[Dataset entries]
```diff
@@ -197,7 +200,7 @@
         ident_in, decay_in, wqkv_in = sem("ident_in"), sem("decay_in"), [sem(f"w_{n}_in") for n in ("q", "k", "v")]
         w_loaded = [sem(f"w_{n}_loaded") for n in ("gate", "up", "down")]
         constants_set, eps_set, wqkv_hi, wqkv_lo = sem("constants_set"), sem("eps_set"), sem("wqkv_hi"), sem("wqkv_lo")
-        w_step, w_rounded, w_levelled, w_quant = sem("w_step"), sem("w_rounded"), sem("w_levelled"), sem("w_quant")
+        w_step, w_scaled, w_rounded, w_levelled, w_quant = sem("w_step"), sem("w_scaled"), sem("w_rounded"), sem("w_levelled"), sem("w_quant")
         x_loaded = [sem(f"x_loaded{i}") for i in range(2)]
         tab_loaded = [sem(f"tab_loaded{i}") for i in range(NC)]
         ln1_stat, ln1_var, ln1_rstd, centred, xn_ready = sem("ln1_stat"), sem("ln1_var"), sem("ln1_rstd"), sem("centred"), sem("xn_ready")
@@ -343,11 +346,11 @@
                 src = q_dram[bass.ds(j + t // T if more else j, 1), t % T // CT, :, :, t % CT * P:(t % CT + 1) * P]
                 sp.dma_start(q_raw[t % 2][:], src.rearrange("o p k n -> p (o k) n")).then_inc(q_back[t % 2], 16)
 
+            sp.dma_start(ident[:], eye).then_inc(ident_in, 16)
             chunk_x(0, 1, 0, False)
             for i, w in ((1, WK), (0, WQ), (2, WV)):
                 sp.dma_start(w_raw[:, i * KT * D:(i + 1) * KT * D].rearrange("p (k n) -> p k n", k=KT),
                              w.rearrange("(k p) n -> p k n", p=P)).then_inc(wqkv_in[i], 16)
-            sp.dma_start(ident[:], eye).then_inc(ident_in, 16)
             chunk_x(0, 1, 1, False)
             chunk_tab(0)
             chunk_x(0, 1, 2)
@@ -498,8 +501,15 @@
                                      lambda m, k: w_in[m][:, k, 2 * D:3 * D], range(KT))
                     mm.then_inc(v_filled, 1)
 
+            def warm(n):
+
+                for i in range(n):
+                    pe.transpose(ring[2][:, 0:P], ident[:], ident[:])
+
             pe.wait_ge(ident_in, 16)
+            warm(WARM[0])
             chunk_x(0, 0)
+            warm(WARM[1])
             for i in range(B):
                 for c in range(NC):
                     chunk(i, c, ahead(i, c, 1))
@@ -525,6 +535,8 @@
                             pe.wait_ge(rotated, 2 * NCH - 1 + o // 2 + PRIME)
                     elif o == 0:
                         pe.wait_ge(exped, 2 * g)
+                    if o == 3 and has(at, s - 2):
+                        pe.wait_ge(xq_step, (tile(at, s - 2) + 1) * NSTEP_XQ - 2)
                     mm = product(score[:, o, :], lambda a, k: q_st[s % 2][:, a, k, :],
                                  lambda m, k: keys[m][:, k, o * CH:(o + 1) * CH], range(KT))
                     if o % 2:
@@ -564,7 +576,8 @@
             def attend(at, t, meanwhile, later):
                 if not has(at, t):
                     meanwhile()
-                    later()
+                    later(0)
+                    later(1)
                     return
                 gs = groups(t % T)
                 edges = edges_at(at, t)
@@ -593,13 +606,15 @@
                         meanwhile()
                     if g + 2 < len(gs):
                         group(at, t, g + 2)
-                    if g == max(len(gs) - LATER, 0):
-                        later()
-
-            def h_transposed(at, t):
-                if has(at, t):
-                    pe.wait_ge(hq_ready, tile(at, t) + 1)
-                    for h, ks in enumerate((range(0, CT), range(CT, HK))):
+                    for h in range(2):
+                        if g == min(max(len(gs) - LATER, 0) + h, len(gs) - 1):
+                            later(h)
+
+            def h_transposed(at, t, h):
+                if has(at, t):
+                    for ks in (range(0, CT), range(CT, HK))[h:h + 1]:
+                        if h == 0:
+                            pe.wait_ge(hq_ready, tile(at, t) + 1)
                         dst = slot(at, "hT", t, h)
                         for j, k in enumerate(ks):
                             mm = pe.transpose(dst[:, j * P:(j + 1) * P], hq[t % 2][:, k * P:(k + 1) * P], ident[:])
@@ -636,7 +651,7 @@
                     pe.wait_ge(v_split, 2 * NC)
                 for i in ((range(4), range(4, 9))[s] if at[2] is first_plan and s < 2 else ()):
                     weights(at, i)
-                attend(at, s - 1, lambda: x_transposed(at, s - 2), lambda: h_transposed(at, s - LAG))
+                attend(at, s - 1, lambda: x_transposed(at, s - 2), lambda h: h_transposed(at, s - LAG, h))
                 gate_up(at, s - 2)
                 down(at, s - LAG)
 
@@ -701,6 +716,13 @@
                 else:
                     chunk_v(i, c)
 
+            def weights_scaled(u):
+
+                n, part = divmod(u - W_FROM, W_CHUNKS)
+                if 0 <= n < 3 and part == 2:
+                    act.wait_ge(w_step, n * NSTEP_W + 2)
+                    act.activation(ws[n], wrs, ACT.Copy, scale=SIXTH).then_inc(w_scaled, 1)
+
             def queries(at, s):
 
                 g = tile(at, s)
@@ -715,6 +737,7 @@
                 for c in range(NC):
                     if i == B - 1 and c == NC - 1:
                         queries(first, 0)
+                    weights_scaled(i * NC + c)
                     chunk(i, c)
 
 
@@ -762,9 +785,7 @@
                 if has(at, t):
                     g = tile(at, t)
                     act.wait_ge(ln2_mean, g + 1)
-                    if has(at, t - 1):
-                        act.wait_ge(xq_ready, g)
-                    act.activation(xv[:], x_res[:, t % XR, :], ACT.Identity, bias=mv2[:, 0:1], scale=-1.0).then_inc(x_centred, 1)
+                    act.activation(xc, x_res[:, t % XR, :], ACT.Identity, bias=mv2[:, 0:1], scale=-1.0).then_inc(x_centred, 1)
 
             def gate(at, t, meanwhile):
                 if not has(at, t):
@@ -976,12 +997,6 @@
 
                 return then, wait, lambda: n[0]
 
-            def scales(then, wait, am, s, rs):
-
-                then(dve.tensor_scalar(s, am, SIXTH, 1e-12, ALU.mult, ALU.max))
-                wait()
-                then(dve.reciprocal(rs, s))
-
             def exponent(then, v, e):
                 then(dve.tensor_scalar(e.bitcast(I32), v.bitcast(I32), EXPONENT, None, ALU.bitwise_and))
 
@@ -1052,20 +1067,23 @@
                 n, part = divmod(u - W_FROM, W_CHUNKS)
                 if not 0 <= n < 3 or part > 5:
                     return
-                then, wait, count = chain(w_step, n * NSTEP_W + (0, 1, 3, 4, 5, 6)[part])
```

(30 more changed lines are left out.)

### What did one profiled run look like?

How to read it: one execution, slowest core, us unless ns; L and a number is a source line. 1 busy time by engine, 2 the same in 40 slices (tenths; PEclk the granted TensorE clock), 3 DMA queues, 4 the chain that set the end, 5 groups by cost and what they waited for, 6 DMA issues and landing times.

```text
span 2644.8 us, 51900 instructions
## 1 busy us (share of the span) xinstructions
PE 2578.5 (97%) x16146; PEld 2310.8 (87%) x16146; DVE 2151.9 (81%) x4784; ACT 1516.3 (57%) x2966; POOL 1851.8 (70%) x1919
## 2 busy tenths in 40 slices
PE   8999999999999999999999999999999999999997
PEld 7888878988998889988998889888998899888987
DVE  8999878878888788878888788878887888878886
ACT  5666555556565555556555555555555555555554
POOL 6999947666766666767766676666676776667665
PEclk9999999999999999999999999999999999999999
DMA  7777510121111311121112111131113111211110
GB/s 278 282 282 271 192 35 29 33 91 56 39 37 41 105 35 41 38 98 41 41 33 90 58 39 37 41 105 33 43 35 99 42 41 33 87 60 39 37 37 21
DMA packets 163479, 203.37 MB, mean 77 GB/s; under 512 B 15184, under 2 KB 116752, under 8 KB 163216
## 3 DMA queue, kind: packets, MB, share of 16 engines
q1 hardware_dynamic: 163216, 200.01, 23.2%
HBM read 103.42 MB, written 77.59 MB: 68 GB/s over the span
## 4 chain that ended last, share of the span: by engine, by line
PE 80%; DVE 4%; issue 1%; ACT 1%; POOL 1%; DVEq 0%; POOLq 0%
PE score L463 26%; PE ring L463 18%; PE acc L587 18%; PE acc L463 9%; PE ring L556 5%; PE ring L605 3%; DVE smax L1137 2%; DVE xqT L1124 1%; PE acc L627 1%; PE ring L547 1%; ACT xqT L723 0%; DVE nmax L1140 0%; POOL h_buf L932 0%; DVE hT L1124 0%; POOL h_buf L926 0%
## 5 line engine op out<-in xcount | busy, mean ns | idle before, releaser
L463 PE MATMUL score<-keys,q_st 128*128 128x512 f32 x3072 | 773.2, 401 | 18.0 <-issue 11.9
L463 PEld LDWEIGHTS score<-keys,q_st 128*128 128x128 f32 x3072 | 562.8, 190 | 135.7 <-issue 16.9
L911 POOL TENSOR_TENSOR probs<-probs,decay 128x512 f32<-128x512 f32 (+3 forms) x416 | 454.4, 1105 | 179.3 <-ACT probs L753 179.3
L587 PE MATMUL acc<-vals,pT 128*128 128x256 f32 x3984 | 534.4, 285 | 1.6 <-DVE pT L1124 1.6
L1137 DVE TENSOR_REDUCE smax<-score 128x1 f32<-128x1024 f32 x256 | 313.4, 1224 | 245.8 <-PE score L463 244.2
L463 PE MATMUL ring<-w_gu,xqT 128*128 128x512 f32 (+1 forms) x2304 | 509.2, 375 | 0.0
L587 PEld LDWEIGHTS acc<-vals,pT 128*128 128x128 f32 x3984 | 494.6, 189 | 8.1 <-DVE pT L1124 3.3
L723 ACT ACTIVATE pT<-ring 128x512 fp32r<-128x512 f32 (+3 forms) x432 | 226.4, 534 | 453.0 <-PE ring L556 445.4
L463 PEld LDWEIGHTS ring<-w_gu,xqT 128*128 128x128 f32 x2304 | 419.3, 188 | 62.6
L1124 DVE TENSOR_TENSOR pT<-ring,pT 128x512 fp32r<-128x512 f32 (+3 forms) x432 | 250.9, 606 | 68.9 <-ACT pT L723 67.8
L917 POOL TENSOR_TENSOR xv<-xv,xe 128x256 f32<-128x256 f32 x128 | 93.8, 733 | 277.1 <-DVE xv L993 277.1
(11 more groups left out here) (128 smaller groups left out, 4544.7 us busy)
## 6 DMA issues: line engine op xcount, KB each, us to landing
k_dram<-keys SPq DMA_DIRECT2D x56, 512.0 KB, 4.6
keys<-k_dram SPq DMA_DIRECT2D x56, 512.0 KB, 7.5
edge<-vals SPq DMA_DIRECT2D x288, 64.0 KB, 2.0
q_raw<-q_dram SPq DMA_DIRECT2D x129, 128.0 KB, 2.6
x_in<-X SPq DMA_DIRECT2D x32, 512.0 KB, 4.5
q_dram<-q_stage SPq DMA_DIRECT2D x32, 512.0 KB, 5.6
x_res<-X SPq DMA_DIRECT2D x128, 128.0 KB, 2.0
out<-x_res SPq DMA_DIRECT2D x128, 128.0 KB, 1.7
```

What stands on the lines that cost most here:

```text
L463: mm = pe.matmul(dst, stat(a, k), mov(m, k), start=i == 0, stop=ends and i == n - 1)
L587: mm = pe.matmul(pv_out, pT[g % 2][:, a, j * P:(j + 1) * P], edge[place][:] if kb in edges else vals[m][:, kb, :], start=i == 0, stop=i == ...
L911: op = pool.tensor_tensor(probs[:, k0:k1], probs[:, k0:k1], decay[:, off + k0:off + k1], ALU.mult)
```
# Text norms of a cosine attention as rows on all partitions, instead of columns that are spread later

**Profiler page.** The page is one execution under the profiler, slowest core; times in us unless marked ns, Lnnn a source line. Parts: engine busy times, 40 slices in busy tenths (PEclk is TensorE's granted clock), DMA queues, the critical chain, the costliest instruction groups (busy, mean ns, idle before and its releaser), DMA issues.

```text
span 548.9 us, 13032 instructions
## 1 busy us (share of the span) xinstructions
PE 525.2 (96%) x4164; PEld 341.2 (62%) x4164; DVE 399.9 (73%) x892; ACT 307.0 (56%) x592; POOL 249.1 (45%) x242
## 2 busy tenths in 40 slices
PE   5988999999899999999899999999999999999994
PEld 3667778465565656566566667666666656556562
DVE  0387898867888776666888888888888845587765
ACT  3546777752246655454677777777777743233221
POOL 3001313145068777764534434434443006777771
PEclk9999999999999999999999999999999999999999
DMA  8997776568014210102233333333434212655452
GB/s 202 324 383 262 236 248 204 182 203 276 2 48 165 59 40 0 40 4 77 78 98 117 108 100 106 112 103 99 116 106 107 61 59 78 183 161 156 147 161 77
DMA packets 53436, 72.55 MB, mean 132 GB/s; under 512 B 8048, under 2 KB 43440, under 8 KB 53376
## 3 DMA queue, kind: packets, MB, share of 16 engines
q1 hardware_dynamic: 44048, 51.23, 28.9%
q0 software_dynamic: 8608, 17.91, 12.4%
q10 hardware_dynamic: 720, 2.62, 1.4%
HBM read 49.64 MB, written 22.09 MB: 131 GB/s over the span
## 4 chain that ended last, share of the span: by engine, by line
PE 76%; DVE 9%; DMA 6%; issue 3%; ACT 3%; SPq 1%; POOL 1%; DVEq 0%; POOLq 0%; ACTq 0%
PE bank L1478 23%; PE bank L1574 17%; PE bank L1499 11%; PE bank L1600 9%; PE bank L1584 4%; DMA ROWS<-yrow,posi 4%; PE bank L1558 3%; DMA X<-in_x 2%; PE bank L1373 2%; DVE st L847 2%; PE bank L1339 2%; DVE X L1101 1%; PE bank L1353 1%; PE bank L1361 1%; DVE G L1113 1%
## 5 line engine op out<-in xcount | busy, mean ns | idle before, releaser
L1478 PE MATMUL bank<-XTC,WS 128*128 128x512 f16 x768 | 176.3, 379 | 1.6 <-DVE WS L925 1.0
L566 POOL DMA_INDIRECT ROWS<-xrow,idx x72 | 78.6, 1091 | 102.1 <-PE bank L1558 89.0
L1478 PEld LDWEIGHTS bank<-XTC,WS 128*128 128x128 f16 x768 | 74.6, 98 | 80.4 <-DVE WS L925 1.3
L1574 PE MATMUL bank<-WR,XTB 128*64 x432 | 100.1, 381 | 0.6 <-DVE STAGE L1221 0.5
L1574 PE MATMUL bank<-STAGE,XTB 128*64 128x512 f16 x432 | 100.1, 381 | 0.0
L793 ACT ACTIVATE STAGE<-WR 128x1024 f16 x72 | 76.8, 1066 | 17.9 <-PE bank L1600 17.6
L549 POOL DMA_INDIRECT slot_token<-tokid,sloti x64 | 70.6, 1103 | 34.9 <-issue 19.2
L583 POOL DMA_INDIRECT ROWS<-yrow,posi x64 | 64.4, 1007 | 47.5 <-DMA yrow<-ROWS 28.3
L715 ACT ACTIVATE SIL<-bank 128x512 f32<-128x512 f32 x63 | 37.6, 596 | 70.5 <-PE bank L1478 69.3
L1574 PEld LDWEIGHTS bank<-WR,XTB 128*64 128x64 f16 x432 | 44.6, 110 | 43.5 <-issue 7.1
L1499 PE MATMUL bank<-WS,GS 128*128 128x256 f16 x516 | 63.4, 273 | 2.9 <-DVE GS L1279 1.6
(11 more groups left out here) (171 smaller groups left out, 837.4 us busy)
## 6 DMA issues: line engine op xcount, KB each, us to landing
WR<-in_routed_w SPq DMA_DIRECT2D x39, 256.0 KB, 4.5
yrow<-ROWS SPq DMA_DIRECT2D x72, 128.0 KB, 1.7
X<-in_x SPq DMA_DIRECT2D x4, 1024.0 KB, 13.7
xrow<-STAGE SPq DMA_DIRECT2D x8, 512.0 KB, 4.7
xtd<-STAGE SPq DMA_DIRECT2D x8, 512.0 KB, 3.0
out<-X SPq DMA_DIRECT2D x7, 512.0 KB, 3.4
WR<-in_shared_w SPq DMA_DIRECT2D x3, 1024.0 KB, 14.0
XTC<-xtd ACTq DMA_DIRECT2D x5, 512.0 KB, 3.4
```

**Required action:** Copy down every line of the entries containing the word "forms".

**Task solution:**
L911 POOL TENSOR_TENSOR probs<-probs,decay 128x512 f32<-128x512 f32 (+3 forms) x416 | 454.4, 1105 | 179.3 <-ACT probs L753 179.3
L463 PE MATMUL ring<-w_gu,xqT 128*128 128x512 f32 (+1 forms) x2304 | 509.2, 375 | 0.0
L723 ACT ACTIVATE pT<-ring 128x512 fp32r<-128x512 f32 (+3 forms) x432 | 226.4, 534 | 453.0 <-PE ring L556 445.4
L1124 DVE TENSOR_TENSOR pT<-ring,pT 128x512 fp32r<-128x512 f32 (+3 forms) x432 | 250.9, 606 | 68.9 <-ACT pT L723 67.8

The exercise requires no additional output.